Collect each line of the entries that holds the string "state".

_ _ _ _ _ _ _

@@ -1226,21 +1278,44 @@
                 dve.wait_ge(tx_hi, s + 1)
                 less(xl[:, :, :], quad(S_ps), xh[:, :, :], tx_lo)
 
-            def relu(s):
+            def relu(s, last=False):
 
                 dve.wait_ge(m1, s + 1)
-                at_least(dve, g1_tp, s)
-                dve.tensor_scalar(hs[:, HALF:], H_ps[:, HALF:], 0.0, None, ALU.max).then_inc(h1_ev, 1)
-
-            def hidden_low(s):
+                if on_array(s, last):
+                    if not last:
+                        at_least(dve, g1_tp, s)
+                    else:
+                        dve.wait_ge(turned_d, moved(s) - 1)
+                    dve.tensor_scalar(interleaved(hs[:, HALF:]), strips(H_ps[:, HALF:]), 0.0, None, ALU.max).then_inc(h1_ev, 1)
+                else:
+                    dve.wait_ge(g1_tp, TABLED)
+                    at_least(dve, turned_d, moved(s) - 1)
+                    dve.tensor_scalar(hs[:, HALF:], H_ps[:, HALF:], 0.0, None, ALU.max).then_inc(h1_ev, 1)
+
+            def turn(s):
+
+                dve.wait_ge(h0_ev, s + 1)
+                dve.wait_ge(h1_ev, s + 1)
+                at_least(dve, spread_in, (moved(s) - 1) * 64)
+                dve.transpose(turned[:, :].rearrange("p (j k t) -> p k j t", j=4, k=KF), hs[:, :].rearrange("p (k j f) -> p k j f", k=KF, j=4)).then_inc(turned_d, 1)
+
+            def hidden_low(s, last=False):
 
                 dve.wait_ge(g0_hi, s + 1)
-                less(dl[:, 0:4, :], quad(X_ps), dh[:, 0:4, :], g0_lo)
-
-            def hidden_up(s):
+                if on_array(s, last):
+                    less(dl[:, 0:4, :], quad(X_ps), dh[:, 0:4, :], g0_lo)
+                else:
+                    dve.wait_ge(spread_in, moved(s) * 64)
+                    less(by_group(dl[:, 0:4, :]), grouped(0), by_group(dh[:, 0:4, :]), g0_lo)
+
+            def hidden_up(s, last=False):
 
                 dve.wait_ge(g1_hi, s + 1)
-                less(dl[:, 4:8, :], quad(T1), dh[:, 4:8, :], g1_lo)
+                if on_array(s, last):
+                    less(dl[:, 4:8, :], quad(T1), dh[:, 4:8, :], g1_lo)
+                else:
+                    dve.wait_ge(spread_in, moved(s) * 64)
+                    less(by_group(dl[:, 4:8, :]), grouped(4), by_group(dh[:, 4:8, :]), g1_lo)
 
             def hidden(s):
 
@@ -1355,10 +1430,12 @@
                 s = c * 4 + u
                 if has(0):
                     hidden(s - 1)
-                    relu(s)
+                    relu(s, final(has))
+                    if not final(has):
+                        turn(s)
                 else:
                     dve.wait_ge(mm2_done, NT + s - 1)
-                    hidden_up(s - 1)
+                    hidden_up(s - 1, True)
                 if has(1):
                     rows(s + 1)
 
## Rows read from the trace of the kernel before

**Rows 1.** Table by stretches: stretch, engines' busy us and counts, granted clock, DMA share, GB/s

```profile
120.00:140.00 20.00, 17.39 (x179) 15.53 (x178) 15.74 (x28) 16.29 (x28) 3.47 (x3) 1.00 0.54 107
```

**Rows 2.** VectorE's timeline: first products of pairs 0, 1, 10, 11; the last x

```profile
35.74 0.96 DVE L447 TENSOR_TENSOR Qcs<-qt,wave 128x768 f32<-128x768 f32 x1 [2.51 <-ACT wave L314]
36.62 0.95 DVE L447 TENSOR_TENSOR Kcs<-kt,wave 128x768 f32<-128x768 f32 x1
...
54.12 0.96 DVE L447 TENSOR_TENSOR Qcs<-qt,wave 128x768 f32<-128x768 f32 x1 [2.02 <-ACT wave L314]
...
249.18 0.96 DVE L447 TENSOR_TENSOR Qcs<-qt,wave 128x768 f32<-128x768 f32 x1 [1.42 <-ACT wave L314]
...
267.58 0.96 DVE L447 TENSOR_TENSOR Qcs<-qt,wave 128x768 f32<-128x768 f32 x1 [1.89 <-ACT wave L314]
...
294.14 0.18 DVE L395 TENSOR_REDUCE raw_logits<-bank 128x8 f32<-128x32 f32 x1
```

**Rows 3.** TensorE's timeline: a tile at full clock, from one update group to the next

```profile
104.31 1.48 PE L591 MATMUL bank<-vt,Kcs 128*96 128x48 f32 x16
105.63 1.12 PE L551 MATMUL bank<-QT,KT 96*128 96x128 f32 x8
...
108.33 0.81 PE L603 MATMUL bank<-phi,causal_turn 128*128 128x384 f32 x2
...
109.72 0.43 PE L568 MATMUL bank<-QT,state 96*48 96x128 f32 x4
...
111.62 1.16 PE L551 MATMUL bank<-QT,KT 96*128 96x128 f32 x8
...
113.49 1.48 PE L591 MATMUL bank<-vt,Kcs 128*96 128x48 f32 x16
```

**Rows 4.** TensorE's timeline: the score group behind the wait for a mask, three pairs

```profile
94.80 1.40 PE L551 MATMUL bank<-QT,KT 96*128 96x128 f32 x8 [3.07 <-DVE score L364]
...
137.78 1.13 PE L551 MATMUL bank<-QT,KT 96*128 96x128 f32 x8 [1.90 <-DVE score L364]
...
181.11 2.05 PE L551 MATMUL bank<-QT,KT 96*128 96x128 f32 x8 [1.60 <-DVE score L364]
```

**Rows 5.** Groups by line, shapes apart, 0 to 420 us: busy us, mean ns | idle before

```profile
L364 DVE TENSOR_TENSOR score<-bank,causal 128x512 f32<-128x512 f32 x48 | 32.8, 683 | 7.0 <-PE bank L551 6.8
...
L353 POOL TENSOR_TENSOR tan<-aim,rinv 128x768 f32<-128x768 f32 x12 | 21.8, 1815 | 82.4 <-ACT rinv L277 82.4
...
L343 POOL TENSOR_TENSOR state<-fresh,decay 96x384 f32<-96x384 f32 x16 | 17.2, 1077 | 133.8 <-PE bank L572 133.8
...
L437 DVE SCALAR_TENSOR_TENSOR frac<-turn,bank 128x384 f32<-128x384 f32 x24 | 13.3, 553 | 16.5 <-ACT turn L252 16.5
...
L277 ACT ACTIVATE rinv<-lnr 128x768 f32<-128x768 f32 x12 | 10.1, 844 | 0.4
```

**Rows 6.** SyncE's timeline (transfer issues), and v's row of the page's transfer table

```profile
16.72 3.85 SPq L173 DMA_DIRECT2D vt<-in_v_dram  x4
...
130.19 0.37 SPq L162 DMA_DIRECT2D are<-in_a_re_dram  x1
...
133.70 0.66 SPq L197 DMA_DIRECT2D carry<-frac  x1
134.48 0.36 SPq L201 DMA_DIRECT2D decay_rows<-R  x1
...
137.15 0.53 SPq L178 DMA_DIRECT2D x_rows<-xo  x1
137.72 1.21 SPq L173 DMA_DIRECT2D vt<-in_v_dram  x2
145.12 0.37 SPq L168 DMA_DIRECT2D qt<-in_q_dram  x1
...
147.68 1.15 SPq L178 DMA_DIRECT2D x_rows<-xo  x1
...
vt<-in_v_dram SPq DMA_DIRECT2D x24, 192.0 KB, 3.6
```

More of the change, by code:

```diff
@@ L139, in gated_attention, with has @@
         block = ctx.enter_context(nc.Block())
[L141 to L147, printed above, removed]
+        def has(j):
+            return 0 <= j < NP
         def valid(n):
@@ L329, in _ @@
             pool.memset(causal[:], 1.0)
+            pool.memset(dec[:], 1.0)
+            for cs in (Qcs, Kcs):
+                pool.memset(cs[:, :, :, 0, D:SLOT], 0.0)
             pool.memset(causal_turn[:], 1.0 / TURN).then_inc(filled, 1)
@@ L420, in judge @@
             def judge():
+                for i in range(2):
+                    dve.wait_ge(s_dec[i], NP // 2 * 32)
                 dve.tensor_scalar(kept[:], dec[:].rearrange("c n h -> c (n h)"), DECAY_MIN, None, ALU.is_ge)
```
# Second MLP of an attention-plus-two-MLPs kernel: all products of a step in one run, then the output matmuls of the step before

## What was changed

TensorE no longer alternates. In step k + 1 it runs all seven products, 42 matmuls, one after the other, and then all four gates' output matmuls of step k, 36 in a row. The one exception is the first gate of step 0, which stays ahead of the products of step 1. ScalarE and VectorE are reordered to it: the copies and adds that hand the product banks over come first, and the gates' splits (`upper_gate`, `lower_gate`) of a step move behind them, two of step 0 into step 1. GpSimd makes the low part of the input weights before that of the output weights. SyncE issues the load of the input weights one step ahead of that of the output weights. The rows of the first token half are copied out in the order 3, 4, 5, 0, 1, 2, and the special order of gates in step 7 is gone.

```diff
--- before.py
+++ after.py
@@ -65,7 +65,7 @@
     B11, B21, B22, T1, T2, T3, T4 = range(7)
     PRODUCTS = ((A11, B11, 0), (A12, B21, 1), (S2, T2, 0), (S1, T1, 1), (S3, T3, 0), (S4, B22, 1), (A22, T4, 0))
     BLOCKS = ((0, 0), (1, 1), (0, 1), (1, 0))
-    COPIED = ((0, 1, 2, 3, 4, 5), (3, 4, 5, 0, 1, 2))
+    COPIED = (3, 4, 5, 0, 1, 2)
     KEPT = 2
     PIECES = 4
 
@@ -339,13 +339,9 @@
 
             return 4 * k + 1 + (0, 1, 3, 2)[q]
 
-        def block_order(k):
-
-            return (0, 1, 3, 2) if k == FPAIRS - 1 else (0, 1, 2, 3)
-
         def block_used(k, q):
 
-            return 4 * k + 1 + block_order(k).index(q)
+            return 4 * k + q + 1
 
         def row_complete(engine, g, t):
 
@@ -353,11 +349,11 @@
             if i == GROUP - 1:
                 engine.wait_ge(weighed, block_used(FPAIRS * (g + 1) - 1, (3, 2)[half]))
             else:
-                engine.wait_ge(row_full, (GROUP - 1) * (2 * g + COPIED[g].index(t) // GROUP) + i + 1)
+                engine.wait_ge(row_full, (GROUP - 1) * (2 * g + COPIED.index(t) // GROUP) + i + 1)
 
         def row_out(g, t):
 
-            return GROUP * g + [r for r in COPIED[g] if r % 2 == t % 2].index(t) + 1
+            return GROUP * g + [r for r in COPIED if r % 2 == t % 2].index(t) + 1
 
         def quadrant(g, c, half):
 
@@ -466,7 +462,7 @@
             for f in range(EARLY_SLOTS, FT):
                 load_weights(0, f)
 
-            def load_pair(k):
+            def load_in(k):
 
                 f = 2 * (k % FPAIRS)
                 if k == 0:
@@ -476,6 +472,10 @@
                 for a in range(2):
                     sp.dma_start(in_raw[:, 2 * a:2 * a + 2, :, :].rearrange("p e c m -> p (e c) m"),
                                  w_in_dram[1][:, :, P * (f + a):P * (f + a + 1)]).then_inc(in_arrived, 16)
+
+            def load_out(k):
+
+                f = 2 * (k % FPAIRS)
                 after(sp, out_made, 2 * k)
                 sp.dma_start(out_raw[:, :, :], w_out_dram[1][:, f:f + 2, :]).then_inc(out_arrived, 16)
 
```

_ _ _ _ _ _ _

--- Result ---
109.72 0.43 PE L568 MATMUL bank<-QT,state 96*48 96x128 f32 x4
L343 POOL TENSOR_TENSOR state<-fresh,decay 96x384 f32<-96x384 f32 x16 | 17.2, 1077 | 133.8 <-PE bank L572 133.8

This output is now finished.